Provided material:

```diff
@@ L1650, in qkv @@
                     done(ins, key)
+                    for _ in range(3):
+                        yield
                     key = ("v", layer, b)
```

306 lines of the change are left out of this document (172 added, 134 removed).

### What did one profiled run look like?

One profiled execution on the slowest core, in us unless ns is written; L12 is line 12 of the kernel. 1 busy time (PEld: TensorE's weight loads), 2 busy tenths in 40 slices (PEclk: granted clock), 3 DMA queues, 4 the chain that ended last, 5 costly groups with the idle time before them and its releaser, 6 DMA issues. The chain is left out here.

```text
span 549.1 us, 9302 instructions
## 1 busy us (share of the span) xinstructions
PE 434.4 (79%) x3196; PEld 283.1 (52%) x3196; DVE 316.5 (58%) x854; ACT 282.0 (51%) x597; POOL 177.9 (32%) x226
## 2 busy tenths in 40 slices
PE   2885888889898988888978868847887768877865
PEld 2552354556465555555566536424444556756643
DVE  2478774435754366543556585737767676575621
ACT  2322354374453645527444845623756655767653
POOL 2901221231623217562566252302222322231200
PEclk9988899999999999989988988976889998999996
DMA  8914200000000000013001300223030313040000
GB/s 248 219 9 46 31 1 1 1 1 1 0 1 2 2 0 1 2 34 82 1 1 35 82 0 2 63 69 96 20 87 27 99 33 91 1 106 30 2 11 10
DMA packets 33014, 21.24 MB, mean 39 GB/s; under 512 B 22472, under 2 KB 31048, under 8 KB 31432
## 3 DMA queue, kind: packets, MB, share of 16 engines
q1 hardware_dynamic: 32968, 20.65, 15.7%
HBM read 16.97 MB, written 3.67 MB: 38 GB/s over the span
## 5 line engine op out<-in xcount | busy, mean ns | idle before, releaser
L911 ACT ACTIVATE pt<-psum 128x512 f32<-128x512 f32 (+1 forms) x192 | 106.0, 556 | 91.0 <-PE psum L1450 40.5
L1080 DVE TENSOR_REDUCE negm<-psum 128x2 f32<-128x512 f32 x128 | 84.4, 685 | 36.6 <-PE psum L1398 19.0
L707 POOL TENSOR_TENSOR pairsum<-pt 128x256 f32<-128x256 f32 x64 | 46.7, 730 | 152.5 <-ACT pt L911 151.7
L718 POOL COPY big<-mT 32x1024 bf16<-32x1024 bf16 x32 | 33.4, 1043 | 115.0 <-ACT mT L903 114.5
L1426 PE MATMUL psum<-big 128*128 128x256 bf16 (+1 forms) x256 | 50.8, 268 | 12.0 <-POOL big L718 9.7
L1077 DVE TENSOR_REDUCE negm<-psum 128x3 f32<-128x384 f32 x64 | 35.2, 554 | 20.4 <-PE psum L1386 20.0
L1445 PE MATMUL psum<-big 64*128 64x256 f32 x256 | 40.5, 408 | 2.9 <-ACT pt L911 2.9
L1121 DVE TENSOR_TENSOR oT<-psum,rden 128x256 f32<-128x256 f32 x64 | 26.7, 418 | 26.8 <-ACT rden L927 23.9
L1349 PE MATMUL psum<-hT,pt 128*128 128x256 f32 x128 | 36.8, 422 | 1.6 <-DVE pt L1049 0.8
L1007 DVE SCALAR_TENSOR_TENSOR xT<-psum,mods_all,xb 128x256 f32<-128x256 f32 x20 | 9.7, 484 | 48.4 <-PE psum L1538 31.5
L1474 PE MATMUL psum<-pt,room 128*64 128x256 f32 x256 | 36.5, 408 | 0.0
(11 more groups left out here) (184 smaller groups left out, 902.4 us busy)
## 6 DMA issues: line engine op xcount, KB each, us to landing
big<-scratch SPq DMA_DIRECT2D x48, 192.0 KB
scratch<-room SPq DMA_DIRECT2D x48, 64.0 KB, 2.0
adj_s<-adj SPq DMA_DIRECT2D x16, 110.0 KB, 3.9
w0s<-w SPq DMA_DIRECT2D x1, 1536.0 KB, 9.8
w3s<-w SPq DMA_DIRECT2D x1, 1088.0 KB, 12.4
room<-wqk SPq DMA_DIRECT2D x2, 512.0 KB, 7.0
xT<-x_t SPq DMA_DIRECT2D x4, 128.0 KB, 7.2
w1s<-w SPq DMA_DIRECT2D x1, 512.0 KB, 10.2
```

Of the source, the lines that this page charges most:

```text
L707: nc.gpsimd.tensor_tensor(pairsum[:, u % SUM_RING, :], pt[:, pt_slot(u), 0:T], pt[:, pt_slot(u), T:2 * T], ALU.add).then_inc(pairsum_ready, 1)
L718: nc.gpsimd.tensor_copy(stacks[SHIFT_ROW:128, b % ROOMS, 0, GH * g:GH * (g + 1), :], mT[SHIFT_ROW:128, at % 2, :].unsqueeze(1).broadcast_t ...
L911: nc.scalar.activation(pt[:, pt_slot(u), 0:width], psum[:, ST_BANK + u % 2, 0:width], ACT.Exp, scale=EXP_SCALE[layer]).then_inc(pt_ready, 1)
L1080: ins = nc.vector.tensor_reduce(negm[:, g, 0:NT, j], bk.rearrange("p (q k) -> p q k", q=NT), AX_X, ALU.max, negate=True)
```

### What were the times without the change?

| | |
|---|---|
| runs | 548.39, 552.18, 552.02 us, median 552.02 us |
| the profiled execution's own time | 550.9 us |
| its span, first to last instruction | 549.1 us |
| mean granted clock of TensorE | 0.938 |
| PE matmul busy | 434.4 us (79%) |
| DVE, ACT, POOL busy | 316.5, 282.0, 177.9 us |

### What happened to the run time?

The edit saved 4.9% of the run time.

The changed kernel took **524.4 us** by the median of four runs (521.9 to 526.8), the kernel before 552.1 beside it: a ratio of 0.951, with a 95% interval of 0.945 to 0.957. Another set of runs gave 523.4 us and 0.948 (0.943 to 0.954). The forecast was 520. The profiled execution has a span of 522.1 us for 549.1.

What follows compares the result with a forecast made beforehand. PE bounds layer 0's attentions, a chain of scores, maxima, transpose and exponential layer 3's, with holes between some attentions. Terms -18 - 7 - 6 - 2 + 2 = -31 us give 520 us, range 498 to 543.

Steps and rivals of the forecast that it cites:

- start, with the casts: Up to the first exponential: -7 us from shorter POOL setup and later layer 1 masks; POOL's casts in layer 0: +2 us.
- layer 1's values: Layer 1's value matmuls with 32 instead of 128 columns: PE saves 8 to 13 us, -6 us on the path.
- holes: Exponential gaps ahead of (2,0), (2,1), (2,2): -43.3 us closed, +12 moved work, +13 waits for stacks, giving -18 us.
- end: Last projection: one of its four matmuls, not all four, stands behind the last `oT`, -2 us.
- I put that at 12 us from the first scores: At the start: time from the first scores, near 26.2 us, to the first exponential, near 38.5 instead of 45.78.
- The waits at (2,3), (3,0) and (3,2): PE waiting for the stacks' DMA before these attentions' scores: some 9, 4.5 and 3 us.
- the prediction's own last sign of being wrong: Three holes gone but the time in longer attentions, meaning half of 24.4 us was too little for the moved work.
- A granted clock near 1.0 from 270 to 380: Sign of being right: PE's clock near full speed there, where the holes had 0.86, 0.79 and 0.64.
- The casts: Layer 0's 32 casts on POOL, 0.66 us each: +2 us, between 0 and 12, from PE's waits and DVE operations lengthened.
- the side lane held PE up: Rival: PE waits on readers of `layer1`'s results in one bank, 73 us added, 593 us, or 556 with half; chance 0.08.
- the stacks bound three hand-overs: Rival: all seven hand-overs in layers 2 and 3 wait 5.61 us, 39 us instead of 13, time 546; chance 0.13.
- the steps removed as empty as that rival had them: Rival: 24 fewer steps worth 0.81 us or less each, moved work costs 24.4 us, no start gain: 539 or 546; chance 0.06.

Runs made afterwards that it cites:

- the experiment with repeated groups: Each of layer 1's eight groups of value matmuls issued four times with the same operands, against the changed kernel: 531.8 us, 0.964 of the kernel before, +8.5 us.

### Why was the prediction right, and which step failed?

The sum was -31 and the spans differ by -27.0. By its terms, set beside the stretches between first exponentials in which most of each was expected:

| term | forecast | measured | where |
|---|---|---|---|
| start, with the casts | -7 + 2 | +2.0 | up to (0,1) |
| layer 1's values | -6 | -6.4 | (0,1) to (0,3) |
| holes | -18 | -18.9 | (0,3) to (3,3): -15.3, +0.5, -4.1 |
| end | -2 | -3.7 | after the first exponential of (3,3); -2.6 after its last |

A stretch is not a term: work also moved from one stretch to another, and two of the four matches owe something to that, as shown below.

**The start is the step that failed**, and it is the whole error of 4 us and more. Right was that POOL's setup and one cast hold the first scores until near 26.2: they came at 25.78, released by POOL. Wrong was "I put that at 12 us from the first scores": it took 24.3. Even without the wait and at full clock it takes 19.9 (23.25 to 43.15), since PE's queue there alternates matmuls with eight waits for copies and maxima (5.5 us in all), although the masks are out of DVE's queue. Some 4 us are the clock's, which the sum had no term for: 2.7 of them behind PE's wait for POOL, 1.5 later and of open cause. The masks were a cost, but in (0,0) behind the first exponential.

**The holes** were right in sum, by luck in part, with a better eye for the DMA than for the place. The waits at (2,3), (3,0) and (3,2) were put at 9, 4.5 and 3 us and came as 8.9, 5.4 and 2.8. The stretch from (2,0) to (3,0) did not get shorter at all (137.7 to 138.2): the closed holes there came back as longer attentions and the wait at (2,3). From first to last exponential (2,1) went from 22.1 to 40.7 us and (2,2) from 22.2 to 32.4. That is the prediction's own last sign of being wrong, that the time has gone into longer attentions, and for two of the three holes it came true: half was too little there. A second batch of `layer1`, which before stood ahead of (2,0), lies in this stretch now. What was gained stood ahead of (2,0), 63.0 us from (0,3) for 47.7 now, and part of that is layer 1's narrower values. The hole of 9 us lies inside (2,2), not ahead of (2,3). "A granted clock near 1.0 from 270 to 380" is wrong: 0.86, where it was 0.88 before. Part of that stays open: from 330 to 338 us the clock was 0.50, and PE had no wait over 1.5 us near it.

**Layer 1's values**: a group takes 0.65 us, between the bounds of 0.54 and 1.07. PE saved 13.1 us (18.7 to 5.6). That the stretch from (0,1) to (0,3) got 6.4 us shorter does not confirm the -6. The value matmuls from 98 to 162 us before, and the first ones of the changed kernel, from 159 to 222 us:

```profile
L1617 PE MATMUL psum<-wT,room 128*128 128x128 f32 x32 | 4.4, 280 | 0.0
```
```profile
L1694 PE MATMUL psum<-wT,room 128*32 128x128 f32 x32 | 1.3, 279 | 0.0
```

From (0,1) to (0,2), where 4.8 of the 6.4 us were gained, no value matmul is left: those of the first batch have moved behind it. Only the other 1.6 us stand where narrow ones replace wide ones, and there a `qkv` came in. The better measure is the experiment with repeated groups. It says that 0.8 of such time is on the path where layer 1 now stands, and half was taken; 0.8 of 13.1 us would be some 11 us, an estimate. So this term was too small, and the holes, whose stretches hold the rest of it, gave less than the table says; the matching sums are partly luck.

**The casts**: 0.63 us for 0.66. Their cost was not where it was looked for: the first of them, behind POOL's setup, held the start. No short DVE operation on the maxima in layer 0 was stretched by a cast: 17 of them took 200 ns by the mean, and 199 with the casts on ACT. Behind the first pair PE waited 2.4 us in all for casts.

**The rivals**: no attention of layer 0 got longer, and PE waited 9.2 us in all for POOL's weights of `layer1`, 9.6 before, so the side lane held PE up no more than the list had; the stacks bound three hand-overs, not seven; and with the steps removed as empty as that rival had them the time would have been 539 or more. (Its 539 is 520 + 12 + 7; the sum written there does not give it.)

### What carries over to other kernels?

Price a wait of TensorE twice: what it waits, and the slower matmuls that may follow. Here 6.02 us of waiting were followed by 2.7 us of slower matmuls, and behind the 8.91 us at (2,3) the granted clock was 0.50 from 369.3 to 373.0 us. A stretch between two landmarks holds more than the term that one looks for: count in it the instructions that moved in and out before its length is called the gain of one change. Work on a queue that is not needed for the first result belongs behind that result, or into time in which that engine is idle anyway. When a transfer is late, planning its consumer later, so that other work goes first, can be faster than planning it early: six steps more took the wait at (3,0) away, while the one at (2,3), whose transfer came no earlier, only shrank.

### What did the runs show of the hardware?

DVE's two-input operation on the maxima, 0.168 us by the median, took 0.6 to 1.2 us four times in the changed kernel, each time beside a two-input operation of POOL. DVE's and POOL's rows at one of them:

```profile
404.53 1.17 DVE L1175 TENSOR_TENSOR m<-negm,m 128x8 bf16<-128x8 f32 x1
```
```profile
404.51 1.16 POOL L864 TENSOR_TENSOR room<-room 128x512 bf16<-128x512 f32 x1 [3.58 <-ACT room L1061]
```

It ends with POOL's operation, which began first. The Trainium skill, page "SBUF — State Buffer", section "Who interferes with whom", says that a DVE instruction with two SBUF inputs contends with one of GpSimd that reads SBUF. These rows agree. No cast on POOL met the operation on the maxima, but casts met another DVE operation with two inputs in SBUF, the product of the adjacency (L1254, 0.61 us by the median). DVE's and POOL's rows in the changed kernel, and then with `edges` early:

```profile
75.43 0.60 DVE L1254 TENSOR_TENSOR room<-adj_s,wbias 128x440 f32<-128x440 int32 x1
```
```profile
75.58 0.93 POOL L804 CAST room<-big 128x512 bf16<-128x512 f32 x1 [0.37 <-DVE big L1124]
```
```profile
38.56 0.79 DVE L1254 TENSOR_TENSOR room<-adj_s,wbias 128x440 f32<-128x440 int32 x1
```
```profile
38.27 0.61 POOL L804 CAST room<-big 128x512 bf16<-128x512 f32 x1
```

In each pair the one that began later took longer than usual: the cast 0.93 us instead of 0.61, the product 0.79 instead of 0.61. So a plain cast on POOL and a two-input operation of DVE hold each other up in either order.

--

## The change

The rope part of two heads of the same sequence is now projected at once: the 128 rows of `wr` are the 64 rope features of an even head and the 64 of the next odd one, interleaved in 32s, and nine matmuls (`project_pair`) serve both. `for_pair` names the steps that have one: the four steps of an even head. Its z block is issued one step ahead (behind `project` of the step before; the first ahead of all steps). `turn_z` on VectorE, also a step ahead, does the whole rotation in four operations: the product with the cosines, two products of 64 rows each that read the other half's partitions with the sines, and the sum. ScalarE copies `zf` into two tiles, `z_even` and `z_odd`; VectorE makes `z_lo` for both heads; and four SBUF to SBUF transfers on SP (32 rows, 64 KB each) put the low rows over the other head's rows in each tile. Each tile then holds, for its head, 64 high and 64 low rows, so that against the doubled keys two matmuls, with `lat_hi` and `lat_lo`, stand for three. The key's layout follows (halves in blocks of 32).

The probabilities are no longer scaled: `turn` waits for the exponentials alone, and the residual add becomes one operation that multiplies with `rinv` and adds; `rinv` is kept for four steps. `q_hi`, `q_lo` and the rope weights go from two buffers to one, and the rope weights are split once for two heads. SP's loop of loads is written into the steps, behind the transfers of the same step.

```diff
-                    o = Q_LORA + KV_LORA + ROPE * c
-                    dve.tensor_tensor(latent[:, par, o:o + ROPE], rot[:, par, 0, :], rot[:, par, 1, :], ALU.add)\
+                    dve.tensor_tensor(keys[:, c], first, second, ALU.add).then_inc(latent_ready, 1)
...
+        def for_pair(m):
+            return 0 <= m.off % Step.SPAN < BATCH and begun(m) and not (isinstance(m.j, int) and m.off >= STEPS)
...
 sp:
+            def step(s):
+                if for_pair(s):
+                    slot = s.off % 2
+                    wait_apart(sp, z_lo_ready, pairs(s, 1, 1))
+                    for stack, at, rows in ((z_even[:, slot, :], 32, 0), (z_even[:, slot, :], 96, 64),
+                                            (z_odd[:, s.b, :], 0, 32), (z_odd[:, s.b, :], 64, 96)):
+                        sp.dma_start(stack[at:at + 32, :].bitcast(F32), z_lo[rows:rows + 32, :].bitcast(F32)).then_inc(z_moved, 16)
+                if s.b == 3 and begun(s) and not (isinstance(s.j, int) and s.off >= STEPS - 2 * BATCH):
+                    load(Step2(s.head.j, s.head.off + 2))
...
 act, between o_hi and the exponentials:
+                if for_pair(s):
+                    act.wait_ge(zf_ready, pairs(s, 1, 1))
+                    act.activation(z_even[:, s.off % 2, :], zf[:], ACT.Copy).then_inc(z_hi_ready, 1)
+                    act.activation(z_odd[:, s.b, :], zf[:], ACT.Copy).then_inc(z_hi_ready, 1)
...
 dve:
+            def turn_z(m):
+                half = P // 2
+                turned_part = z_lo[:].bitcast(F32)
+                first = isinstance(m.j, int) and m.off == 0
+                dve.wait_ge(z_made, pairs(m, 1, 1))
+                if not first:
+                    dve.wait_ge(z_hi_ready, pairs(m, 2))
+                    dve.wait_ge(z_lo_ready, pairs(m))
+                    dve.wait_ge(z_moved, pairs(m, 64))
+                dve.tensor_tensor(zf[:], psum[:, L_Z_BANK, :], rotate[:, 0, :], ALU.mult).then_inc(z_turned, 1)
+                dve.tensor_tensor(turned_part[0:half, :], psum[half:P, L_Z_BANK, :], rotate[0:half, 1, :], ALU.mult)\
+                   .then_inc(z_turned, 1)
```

Goal of the exercise: Above are the records; print exactly the lines from the line with "-15.3, +0.5, -4.1 |" to the line with "A stretch is", including both, and nothing else.

Answer section:
| holes | -18 | -18.9 | (0,3) to (3,3): -15.3, +0.5, -4.1 |
| end | -2 | -3.7 | after the first exponential of (3,3); -2.6 after its last |

A stretch is not a term: work also moved from one stretch to another, and two of the four matches owe something to that, as shown below.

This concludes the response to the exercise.